Exercise: When you reach the line with "gives 1 and" in the listing below, transcribe it and each line after it up to and including the line with "s2 needs w2, a0.", exactly and with nothing else.
=== Extracted material ===
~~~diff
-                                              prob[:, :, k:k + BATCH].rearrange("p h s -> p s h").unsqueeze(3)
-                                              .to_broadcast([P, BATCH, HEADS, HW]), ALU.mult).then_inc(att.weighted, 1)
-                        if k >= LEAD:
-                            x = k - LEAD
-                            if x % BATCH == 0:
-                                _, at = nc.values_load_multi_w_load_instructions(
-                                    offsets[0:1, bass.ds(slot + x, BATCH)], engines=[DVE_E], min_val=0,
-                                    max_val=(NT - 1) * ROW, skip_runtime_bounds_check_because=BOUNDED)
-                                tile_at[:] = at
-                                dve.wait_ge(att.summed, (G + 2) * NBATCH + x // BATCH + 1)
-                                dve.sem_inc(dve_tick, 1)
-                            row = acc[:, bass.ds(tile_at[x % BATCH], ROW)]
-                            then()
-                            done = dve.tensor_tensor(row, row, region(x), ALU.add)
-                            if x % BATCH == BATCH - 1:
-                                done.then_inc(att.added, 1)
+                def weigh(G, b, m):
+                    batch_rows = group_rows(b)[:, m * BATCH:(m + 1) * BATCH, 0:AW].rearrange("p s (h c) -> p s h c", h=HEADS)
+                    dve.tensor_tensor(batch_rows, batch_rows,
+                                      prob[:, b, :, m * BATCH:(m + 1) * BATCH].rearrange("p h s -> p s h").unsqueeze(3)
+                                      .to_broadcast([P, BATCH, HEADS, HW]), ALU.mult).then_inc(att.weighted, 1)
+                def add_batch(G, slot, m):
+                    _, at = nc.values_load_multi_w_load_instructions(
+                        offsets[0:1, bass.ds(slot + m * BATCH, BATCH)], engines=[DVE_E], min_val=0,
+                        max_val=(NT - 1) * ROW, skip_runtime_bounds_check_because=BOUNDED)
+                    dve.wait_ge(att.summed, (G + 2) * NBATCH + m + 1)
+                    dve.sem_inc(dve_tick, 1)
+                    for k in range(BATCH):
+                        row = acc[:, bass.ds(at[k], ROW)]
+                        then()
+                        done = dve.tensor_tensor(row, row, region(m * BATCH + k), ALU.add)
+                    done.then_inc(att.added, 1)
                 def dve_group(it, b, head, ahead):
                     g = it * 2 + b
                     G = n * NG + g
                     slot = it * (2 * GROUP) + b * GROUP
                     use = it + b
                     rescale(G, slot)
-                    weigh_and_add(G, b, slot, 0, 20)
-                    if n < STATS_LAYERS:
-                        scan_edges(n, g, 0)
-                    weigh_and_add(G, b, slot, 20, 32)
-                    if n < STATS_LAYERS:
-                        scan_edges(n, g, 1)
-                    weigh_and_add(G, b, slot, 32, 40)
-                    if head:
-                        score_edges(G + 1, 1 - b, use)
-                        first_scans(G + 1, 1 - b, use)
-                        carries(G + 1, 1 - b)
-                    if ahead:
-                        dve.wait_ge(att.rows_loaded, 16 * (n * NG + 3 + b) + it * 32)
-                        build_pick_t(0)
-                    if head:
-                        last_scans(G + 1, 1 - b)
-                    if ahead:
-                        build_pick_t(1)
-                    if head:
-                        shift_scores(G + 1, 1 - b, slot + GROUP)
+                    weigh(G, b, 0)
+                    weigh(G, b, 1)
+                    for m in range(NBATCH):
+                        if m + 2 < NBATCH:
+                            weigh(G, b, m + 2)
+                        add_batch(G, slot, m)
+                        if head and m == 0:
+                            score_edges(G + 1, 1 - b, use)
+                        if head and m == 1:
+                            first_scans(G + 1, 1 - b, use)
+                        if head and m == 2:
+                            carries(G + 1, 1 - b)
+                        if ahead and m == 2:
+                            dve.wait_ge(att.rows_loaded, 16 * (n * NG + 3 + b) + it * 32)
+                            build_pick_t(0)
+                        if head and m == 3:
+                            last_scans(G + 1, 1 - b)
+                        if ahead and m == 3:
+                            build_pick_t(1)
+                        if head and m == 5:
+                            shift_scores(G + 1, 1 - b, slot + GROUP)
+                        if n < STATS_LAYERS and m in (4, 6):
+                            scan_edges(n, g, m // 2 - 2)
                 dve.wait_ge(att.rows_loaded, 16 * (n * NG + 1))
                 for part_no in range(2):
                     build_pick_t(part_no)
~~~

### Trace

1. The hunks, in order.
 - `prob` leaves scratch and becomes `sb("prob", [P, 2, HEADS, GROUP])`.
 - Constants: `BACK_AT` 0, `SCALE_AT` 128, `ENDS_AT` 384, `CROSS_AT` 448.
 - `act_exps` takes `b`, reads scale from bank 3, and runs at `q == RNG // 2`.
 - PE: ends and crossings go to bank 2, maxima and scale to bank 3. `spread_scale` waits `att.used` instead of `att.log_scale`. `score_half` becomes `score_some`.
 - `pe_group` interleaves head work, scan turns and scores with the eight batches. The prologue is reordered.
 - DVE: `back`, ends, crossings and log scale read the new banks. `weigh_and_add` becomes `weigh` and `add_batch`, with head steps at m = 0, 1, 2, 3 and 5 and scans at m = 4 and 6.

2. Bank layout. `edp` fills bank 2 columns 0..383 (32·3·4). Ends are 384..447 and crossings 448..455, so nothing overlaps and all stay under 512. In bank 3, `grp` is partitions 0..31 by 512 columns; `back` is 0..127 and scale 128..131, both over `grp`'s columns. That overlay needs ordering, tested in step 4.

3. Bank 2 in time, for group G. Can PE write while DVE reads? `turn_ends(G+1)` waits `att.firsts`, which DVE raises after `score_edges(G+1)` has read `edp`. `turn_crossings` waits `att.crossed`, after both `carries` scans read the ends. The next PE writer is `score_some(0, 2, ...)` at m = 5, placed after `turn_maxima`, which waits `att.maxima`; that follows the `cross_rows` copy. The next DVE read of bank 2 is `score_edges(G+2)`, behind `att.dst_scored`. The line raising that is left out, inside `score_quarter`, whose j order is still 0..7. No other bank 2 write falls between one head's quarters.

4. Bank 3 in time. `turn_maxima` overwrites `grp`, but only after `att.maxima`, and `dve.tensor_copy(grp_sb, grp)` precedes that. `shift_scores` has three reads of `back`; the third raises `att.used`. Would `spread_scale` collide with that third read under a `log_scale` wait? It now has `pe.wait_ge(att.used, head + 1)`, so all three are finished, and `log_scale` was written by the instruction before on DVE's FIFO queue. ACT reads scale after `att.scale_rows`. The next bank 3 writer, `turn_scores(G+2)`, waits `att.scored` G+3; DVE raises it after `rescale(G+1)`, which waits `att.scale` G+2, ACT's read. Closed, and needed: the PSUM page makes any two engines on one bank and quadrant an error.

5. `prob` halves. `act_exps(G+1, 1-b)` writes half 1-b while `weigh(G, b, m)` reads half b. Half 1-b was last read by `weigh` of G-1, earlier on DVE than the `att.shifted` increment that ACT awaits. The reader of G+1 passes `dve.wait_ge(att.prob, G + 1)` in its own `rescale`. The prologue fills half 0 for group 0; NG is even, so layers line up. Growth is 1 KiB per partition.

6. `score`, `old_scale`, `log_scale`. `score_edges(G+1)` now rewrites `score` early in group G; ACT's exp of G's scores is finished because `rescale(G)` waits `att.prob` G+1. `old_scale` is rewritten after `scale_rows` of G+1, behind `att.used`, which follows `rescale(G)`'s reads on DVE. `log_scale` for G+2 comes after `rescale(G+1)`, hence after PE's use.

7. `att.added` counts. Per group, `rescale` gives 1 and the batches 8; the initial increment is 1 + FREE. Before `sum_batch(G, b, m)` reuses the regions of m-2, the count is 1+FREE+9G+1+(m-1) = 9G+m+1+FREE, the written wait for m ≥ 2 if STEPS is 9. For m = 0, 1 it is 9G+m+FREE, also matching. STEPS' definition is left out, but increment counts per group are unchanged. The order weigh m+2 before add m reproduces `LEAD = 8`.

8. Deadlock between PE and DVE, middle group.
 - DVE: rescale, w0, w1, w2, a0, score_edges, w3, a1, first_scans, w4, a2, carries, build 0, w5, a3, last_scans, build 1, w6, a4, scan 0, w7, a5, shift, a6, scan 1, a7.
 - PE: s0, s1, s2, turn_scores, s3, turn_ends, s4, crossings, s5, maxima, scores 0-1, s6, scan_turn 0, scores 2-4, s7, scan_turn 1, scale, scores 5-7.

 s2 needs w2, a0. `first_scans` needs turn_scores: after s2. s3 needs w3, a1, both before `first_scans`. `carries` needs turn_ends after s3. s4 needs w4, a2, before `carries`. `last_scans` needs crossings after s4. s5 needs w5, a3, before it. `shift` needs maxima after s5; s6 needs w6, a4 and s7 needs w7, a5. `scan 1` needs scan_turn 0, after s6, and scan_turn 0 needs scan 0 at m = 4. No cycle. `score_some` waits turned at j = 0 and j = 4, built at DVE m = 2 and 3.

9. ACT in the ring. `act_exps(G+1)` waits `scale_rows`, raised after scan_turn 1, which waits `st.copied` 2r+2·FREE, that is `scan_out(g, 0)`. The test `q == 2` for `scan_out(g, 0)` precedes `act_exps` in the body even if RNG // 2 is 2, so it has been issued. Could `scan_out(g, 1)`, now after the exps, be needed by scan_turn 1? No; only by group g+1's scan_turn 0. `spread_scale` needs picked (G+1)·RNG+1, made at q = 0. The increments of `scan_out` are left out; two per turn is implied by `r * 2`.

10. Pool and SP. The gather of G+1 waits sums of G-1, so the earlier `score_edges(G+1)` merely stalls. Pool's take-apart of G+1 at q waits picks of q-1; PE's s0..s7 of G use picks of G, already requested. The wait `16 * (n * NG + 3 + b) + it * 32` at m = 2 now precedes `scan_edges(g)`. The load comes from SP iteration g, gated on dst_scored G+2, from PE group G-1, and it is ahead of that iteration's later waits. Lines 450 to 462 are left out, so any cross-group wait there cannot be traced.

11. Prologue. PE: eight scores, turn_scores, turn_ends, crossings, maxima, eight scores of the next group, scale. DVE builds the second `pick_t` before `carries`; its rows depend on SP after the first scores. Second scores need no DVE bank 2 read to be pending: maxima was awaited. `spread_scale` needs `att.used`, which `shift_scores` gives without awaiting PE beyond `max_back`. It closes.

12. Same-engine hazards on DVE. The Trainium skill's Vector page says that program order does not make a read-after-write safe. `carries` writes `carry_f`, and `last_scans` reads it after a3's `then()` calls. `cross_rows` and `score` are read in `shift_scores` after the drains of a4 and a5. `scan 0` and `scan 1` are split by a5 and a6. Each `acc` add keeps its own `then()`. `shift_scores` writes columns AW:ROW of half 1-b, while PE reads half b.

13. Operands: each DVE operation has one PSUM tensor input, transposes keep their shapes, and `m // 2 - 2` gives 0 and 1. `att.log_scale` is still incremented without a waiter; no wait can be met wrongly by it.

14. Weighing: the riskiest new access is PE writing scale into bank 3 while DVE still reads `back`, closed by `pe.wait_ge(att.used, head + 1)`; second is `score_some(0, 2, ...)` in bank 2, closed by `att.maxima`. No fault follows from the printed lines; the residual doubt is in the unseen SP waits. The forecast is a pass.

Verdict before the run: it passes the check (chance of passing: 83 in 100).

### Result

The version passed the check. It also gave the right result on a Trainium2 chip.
===
=== Extracted material ===
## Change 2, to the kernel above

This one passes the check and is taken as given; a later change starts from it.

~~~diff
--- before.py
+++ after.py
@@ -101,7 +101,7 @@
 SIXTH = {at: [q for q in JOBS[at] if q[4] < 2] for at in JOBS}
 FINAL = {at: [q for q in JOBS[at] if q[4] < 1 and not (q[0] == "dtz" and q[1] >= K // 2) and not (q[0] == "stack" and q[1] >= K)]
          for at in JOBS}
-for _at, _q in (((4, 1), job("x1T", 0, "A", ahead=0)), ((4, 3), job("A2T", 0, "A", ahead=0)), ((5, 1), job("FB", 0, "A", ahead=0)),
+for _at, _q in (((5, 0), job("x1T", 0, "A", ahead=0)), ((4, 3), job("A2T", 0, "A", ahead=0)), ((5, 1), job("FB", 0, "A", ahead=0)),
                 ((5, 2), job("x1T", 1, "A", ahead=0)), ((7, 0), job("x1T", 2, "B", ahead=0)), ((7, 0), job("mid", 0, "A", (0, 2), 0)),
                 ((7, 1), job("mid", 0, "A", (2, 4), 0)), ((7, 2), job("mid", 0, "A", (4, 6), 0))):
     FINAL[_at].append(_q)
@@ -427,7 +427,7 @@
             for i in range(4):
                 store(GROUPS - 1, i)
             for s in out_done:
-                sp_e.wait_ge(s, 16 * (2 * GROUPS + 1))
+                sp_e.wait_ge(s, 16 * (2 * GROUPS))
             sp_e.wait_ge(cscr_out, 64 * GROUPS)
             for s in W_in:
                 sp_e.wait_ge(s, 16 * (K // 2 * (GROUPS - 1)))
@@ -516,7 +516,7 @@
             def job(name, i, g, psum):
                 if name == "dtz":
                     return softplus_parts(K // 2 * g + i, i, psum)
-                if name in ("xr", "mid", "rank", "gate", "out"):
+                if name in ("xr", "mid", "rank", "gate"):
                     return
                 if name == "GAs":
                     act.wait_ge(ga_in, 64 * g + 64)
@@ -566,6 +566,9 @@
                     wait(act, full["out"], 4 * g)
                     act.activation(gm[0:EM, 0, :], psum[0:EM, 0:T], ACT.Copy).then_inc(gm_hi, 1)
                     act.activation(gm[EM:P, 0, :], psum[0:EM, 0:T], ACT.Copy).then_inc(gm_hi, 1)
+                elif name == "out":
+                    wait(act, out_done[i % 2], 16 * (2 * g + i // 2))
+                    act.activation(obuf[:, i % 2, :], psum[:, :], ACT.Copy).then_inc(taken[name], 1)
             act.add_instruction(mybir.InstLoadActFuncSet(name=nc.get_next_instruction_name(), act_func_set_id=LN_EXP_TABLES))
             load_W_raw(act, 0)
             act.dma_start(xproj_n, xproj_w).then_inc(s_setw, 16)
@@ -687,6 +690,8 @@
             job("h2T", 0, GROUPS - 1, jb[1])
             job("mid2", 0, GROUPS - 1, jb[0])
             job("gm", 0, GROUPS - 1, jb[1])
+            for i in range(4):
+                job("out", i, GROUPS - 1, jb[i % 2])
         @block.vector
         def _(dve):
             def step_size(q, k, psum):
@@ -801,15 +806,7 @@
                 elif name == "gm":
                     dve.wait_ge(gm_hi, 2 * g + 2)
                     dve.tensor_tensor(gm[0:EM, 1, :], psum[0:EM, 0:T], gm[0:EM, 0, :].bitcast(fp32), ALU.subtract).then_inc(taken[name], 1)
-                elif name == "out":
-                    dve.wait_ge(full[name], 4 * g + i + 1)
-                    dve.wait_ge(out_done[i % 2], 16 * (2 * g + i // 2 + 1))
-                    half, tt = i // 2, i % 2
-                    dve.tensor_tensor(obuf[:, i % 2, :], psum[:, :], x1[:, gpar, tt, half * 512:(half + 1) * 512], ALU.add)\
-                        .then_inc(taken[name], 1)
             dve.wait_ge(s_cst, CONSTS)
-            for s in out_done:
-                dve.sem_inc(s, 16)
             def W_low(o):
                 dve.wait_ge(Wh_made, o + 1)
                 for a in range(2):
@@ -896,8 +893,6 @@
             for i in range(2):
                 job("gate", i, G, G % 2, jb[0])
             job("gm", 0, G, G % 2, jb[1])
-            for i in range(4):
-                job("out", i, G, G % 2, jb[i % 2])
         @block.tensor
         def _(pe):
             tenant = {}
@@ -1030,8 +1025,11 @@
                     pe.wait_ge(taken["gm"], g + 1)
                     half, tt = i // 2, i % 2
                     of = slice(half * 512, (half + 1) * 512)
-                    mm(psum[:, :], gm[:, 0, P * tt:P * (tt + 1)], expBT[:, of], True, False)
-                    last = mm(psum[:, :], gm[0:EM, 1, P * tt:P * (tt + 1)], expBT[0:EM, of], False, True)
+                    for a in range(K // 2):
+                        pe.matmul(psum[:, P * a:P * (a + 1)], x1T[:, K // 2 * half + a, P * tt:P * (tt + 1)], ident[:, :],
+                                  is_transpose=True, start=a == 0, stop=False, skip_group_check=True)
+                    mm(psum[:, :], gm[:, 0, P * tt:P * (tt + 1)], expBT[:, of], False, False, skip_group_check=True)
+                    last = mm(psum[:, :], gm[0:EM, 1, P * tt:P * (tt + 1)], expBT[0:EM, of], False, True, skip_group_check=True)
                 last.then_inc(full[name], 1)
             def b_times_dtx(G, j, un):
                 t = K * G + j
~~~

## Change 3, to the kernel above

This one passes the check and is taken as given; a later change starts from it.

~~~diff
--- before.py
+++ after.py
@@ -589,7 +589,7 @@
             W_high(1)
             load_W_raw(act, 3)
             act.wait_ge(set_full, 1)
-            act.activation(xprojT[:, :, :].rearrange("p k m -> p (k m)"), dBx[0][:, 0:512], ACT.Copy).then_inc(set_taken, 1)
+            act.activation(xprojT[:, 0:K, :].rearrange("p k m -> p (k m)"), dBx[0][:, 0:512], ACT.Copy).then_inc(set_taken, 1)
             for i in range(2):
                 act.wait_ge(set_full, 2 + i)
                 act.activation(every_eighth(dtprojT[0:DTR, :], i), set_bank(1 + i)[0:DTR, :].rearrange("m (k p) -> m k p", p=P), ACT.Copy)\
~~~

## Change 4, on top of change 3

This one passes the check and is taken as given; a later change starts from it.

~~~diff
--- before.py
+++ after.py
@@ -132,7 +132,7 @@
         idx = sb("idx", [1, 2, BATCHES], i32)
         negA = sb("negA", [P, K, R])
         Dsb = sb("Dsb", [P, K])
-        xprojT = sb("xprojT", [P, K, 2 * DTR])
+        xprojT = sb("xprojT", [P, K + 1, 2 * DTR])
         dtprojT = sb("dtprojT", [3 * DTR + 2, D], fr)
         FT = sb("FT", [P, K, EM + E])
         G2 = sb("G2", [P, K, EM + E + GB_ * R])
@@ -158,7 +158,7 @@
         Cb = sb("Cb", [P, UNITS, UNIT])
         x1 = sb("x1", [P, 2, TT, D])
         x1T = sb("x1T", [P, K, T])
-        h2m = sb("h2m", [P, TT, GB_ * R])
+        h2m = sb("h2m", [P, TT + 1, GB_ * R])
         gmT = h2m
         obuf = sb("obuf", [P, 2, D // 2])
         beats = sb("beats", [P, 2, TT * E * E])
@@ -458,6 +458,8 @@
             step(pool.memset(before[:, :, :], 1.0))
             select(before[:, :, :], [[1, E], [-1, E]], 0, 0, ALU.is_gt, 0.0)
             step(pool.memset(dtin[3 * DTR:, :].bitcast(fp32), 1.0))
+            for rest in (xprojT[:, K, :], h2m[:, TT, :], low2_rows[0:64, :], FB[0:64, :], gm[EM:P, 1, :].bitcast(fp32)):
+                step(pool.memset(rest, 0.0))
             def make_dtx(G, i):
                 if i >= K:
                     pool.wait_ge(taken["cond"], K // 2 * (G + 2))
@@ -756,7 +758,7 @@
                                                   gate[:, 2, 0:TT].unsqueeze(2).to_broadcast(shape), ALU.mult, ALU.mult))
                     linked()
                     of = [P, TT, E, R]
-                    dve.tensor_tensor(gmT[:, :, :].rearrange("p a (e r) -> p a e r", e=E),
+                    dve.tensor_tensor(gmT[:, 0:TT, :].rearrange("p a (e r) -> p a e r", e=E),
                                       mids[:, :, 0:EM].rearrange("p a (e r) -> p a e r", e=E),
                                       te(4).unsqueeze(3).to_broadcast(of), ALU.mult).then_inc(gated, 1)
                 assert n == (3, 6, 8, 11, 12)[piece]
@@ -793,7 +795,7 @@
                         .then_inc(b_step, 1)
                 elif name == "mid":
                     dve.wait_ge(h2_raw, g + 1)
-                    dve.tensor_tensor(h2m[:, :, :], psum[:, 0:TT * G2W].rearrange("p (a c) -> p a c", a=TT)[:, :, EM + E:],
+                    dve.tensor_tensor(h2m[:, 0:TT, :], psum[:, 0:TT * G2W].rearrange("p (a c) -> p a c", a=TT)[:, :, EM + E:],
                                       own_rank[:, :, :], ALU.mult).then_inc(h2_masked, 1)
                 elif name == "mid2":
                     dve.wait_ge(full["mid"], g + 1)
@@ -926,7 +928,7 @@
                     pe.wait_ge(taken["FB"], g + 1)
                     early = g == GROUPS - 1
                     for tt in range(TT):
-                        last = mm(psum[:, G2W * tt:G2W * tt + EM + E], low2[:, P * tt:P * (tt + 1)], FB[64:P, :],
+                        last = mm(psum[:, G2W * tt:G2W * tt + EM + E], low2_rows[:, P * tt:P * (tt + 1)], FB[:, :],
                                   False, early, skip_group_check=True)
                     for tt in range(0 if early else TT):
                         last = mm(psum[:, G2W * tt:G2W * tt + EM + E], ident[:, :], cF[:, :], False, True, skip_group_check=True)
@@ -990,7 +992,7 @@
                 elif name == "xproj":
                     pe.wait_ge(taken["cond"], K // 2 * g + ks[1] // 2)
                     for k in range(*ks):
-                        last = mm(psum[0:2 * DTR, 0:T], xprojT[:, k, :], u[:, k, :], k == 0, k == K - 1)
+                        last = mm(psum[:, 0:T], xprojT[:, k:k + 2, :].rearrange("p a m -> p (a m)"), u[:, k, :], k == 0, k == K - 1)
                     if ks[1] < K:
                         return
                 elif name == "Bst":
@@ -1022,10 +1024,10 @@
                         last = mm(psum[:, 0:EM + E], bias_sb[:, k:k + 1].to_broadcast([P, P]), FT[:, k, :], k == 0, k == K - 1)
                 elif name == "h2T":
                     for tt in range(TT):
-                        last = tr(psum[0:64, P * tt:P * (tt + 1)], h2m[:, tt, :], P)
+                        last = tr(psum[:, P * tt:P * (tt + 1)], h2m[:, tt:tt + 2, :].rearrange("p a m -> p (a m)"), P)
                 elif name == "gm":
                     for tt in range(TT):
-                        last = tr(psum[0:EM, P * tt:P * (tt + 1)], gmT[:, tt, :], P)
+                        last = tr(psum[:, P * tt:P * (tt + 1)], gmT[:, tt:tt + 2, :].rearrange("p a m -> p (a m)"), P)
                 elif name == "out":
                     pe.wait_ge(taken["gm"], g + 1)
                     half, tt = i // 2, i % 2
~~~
===
Task solution:
7. `att.added` counts. Per group, `rescale` gives 1 and the batches 8; the initial increment is 1 + FREE. Before `sum_batch(G, b, m)` reuses the regions of m-2, the count is 1+FREE+9G+1+(m-1) = 9G+m+1+FREE, the written wait for m ≥ 2 if STEPS is 9. For m = 0, 1 it is 9G+m+FREE, also matching. STEPS' definition is left out, but increment counts per group are unchanged. The order weigh m+2 before add m reproduces `LEAD = 8`.

8. Deadlock between PE and DVE, middle group.
 - DVE: rescale, w0, w1, w2, a0, score_edges, w3, a1, first_scans, w4, a2, carries, build 0, w5, a3, last_scans, build 1, w6, a4, scan 0, w7, a5, shift, a6, scan 1, a7.
 - PE: s0, s1, s2, turn_scores, s3, turn_ends, s4, crossings, s5, maxima, scores 0-1, s6, scan_turn 0, scores 2-4, s7, scan_turn 1, scale, scores 5-7.

 s2 needs w2, a0. `first_scans` needs turn_scores: after s2. s3 needs w3, a1, both before `first_scans`. `carries` needs turn_ends after s3. s4 needs w4, a2, before `carries`. `last_scans` needs crossings after s4. s5 needs w5, a3, before it. `shift` needs maxima after s5; s6 needs w6, a4 and s7 needs w7, a5. `scan 1` needs scan_turn 0, after s6, and scan_turn 0 needs scan 0 at m = 4. No cycle. `score_some` waits turned at j = 0 and j = 4, built at DVE m = 2 and 3.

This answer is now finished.